本作の舞台は、芸術文化が花開いた北宋末期。美術や工芸だけでなく「大道芸」や「茶屋」「屋台」「遊覧船」といったアクティビティ&スポットのほか、当時の文人たちが足繁く通い様々な創作を生み出したという「遊郭」など、歴史を追体験できる様々な要素が広大なオープンワールドの中で描かれています。

その世界の中で語られるのは、復讐のため仇敵を探し出す壮大な物語。それを彩る音楽やアクションは伝統芸能アーティストを招いて収録したという本格的な演出も『逆水寒(Sword Of Justice)』ならではの特長です。
中でもゲームに登場する琴のモデル及び演奏は、国賓歓待に使われたほどの名琴「九霄環佩(きょうしょうかんばい)」を使用(奏者は金润一氏)。唐代作で1000年越えの国宝そのもので、文字通り天下一品の音色が聴けるだけでも結構凄いことですよ。ゲーム内のイベントにはこの琴にまつわるエピソードもあるとか。
『逆水寒(Sword Of Justice)』 公式サイト


ストーリーには古典故事からの引用も随所に登場し、「三国志」だけでもそこそこの量が台詞に入っていました。文官同士の会話だとこれらの教養が特に多いので、こちらの知識まで試されているようで、知っている故事が話題に出るだけでも歴史好きには結構面白いのではないでしょうか。

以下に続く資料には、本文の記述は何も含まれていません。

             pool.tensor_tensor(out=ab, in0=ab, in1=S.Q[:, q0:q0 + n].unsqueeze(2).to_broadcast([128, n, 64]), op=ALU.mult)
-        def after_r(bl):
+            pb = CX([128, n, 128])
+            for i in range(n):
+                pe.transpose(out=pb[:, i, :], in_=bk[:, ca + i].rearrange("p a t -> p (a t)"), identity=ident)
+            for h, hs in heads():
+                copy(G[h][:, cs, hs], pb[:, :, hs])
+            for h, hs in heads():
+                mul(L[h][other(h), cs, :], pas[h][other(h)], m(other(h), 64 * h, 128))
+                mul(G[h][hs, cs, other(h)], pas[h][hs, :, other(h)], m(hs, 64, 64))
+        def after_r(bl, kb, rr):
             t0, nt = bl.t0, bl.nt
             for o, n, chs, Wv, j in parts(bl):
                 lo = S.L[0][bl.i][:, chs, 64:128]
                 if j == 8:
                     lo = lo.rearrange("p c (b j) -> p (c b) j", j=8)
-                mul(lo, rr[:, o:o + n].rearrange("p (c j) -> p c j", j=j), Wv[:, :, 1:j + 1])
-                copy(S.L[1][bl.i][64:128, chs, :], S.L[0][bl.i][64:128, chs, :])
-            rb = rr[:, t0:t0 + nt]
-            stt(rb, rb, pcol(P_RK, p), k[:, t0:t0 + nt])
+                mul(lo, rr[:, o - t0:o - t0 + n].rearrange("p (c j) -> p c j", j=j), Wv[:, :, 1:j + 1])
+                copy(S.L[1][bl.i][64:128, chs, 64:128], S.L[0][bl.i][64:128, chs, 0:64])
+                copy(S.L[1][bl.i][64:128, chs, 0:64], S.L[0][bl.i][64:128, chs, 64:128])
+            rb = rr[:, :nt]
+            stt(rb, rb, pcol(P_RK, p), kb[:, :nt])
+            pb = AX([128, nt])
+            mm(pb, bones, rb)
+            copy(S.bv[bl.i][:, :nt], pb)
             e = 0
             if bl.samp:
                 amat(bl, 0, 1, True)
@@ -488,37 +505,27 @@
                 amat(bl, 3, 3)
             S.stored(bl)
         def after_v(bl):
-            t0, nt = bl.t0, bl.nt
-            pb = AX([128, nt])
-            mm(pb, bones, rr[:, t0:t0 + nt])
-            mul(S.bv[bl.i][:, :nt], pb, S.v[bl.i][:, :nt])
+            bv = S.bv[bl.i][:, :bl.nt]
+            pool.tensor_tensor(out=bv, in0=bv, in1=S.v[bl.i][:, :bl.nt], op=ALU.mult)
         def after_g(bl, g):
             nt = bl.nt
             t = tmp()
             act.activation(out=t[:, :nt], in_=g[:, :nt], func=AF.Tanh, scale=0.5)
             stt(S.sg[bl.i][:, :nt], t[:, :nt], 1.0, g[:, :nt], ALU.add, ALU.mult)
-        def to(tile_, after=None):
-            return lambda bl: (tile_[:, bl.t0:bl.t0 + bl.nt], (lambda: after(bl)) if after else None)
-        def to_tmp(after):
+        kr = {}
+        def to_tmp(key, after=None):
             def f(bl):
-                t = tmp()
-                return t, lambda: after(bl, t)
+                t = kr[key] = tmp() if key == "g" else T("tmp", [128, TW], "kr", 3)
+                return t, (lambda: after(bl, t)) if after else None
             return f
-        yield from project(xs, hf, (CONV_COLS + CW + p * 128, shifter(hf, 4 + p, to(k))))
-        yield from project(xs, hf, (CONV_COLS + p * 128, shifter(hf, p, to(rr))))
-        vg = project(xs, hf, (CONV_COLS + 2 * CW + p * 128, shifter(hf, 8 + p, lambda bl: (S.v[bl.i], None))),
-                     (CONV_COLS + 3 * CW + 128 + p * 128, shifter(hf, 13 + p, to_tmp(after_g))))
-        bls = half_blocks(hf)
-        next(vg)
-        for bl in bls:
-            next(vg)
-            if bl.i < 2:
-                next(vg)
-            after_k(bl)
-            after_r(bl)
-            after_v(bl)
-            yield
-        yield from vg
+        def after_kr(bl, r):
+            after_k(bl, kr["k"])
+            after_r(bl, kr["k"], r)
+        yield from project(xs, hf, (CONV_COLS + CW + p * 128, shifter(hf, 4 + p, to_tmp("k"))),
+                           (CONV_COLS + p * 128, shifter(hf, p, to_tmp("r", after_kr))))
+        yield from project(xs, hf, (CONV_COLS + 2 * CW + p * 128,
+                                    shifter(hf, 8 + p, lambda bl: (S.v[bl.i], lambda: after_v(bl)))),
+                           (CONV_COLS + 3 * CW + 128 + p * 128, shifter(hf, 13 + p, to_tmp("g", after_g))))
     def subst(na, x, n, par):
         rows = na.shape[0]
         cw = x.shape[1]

『逆水寒(Sword Of Justice)』で描かれる北宋末期は「水滸伝」をはじめとする武侠小説で人気の舞台です。日本ではあまり馴染みのないこの「武侠」の世界に飛び込む前に、たっぷりとゲームの魅力を味わうための中国時代劇の入門として、北宋末期の時代背景を簡単にご説明しましょう。
『逆水寒(Sword Of Justice)』がベースにしている「北宋末期」とは?
『逆水寒』の世界を描写するにあたって参考にされたのが、故宮博物院の秘宝「清明上河図(せいめいじょうがず)」です。北宋時代の首都・開封(汴京)の賑わいを長さ5メートルにわたって描写し、700人以上に及ぶ民衆の暮らしが細密に写し取られています。百聞は一見に如かず、故宮博物院のデジタルアーカイブに高精細画像が掲載されているので、まずはこちらからご覧ください。縦幅は24センチなので、22インチのモニターで写すとほぼ原寸大になります。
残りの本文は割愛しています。